Таким образом, можно было бы признать, что парламент может необратимо изменить существующий состав парламента, полностью упразднив палату лордов и заходя, тем самым, дальше парламентских актов 1911 г. и 1949 г., которые обходились без согласия этой палаты и которые некоторые авторитеты предпочитают интерпретировать просто как могущую быть отозванной передачу некоторых парламентских полномочий королеве и палате общин [76]. Также может быть признано, что, как утверждает Дайси[24], парламент может полностью себя разрушить актом, объявляющим его полномочия завершенными, и отменяющим законодательство, обеспечивающее избрание будущих парламентов. В этом случае парламент может валидно сопровождать это законодательное самоубийство актом передачи всех своих полномочий другому лицу, скажем, Манчестерской корпорации. Если он может сделать это, не может ли он, юридически действительным образом, сделать нечто меньшее [77]? Не может ли он пресечь свои полномочия законодательствовать по определенным вопросам и передать их новой сложной сущности, включающей в себя и некоторое добавочное лицо? На этом основании не может ли раздел 4 Вестминстерского статута, обеспечивающий согласие доминиона с любым законодательством, касающимся его него, уже в действительности сделать это в отношении полномочий парламента законодательствовать для доминиона? Утверждение о том, что это может быть валидным образом отменено без согласия этого доминиона, не только может быть, как сказал лорд Сэнки, «теорией», которая «не имеет отношения к действительности». Оно может быть плохой теорией — или, по крайней мере, не лучшей, чем противоположная ей. Наконец, если парламент может быть реконструирован такими способами посредством собственного акта, почему он не может реконструировать себя, обеспечивая, чтобы Союз инженеров был необходимым элементом, чье согласие требуется для определенных видов законодательства?

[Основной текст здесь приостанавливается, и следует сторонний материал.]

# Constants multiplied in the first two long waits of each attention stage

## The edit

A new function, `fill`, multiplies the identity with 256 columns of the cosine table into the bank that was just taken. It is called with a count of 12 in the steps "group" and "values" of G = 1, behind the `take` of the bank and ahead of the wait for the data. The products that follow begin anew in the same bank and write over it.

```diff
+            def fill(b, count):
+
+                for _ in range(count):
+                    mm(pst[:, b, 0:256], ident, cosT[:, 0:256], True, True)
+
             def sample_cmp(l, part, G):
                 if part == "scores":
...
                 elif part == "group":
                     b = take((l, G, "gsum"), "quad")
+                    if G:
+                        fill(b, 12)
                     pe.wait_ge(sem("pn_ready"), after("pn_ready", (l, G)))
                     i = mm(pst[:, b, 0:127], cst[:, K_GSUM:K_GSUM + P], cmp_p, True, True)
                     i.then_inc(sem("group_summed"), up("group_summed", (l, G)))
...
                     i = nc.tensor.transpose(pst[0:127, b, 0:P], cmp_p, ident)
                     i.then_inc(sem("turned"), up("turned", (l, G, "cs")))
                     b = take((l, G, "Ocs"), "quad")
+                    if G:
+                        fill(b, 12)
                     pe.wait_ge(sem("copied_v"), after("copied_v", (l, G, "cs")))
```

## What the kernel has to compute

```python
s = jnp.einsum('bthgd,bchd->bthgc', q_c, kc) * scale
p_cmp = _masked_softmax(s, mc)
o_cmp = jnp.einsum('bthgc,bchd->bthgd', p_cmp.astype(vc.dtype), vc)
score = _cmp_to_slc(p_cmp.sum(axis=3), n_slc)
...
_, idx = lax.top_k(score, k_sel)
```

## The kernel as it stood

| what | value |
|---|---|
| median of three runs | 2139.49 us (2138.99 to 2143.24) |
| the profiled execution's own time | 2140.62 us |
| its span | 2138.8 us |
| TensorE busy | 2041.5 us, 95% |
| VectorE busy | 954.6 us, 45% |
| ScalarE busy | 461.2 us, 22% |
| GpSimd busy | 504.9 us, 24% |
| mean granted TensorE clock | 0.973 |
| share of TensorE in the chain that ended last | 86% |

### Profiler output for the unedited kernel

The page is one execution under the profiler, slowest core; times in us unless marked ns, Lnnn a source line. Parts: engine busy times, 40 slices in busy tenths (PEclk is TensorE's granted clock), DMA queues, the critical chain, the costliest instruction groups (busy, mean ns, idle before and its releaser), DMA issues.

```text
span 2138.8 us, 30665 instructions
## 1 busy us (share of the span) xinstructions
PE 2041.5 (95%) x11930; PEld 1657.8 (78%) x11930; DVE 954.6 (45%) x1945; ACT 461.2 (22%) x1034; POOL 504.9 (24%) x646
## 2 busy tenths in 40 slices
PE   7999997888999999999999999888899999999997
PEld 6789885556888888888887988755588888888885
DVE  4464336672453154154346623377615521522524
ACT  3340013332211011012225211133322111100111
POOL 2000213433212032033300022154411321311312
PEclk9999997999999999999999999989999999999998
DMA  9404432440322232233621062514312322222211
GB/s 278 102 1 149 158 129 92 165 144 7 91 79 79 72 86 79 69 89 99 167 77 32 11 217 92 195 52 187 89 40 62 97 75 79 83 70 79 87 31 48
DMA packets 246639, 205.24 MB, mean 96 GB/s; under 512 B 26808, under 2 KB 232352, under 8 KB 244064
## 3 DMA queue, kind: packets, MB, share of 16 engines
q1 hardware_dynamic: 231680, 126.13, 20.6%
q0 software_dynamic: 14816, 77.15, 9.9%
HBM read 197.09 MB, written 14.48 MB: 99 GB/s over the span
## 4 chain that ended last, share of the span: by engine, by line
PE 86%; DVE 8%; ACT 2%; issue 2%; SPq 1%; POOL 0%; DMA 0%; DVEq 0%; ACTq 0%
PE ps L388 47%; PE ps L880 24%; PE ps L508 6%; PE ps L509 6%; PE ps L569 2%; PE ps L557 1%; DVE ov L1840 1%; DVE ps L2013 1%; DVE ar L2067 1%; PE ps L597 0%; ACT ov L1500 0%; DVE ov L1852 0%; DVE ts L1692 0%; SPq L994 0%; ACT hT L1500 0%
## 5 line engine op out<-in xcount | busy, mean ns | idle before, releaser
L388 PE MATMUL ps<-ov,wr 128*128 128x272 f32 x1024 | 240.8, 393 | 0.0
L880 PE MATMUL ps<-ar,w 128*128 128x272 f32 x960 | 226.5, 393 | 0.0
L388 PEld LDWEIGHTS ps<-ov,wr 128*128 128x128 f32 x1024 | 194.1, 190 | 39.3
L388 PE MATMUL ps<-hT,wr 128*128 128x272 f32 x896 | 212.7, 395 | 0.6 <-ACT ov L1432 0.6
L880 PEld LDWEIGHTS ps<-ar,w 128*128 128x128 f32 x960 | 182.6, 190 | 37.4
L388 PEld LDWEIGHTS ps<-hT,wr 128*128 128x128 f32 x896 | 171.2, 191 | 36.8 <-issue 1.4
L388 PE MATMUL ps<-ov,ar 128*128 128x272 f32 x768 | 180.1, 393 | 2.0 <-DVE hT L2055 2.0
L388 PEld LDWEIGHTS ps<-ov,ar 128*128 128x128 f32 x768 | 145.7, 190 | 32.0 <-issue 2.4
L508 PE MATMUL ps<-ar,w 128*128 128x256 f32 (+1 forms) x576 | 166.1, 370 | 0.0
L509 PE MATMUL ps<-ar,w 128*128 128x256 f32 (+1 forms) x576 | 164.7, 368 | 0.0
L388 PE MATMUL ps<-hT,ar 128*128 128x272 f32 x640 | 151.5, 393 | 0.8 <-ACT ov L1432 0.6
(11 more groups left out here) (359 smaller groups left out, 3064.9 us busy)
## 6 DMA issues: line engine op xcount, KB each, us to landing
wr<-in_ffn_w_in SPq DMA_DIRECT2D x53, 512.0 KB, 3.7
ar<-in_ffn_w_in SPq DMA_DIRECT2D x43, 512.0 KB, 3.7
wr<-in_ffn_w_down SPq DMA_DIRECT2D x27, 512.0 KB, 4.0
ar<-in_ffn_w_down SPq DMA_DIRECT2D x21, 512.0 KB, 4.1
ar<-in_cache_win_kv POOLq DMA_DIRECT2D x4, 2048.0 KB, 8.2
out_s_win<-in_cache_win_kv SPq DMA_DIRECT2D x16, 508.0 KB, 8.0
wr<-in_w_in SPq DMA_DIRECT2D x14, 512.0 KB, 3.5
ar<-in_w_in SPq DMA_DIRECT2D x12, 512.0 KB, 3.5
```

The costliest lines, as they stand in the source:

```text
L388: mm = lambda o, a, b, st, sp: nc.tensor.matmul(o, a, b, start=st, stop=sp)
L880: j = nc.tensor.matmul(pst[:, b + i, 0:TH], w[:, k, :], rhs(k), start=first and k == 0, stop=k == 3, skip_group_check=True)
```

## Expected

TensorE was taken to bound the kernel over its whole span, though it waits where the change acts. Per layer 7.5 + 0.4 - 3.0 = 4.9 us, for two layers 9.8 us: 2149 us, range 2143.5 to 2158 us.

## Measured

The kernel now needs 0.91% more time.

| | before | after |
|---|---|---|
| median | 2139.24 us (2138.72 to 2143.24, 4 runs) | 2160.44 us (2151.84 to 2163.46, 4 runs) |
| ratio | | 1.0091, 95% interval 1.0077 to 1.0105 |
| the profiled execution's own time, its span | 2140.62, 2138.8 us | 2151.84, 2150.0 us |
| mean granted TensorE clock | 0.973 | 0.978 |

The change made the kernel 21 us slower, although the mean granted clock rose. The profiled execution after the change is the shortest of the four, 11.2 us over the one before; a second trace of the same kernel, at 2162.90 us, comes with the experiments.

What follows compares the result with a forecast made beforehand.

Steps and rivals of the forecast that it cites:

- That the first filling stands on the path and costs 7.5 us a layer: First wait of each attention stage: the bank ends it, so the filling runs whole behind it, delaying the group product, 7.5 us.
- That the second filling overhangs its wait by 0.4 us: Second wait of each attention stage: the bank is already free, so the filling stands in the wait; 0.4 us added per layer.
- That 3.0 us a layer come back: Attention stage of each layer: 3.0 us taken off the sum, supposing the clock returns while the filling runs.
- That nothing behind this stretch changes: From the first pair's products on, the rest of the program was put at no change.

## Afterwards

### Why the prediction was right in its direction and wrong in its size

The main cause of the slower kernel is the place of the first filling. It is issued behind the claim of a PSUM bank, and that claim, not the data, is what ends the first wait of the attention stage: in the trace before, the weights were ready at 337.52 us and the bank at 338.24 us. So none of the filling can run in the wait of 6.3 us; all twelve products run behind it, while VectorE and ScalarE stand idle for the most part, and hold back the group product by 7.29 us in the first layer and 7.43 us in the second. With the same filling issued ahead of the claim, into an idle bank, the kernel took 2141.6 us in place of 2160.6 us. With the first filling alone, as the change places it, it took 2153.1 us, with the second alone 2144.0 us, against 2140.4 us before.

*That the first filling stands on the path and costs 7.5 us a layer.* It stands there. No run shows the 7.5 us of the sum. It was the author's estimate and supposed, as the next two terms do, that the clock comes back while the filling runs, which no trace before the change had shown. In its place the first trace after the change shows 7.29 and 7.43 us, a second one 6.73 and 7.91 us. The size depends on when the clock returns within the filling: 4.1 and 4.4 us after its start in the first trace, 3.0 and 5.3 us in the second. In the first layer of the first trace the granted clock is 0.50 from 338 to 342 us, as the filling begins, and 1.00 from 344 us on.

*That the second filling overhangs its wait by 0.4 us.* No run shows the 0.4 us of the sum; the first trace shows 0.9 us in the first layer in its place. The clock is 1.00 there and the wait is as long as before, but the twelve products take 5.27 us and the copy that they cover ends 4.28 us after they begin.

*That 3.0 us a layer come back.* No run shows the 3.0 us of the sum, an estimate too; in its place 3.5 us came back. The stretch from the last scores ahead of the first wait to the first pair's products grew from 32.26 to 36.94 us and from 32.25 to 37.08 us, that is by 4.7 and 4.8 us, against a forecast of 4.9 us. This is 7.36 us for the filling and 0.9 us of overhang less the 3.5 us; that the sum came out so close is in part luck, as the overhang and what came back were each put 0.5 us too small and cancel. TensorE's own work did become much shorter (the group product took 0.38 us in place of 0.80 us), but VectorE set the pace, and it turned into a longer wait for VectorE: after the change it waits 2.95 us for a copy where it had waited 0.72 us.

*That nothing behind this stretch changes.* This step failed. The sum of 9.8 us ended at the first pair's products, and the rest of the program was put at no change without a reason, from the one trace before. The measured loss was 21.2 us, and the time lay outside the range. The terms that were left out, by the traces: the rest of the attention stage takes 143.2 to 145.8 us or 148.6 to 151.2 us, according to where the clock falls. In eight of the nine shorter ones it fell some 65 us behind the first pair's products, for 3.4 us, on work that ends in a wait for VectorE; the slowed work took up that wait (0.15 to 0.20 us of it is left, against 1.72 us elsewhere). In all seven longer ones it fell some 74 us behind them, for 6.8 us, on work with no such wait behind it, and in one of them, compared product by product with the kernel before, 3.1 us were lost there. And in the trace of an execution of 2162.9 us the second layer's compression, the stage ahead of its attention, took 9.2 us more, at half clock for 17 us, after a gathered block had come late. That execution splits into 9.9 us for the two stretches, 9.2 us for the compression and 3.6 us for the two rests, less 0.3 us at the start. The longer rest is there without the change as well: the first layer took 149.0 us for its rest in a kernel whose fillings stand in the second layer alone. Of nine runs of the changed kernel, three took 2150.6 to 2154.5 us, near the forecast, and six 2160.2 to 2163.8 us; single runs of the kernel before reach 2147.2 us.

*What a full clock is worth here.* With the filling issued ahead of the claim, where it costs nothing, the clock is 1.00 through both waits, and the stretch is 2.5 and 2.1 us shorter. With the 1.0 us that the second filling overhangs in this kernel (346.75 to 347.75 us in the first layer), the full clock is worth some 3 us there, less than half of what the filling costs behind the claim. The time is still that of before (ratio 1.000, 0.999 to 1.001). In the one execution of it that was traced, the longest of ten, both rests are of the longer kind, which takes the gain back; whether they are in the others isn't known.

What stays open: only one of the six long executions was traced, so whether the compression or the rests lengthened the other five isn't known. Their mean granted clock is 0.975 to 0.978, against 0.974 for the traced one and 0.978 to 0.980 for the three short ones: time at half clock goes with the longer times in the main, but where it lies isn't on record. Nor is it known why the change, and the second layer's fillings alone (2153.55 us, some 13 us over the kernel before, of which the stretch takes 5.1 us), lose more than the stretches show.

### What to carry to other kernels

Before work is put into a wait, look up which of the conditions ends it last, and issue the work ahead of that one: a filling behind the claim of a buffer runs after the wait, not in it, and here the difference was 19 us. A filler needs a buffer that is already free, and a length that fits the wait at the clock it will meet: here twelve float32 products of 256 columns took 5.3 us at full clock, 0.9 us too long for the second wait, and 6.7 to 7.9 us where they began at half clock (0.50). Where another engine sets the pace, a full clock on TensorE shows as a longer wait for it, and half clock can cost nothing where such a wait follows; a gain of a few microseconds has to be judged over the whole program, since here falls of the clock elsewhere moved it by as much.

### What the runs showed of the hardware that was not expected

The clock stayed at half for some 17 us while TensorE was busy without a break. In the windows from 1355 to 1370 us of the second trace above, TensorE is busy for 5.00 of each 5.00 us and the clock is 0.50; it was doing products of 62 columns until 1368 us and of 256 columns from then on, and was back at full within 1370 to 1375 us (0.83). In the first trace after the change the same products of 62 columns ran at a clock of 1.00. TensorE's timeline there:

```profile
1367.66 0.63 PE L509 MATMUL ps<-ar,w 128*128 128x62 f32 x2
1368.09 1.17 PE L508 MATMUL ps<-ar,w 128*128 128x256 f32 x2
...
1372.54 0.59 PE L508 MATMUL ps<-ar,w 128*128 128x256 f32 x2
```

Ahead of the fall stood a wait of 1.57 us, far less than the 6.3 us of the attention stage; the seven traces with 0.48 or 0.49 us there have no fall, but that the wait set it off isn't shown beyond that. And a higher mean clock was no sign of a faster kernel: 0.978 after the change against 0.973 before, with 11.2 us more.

Вполне может оказаться, что некоторые из спорных высказываний, которые конституируют сомнительные, однако не очевидно ошибочные шаги этого аргумента, будут подтверждены или отброшены судом, созванным для решения этого вопроса. Тогда мы будем иметь ответ на вопросы, которые они вызывают, и этот ответ в течение всего времени существования системы будет иметь уникальный авторитетный статус среди ответов, которые только могут быть даны. Суды сделают в этом смысле определенным высшее правило, посредством которого идентифицируется валидный закон. Здесь высказывание «конституция — это то, что судьи называют таковой» не означает просто, что частные решения верховных трибуналов не могут быть оспорены. На первый взгляд, зрелище кажется парадоксальным: суды, проявляющие творческие полномочия, устанавливают высшие критерии, посредством которых валидность тех самых законов, который дает им юрисдикцию как судам, сама должна быть проверена. Как может конституция дать кому-то право сказать, что такое конституция? Но парадокс исчезает, если мы вспомним, что, хотя каждое правило может быть сомнительным в некоторых пунктах, необходимым условием существования правовой системы является в действительности то, что не каждое правило подвергается сомнению по всем пунктам. Возможность судов, имеющих авторитетную власть в любое данное время, решать эти ограничивающие вопросы, касающиеся высших критериев валидности, зависит лишь от того факта, что в это время (когда они имеют авторитетную власть) применение этих критериев к широкой сфере права, включающей правила, которые придают эту власть, не вызывает сомнений, хотя точная сфера их действий и границы вызывают эти сомнения.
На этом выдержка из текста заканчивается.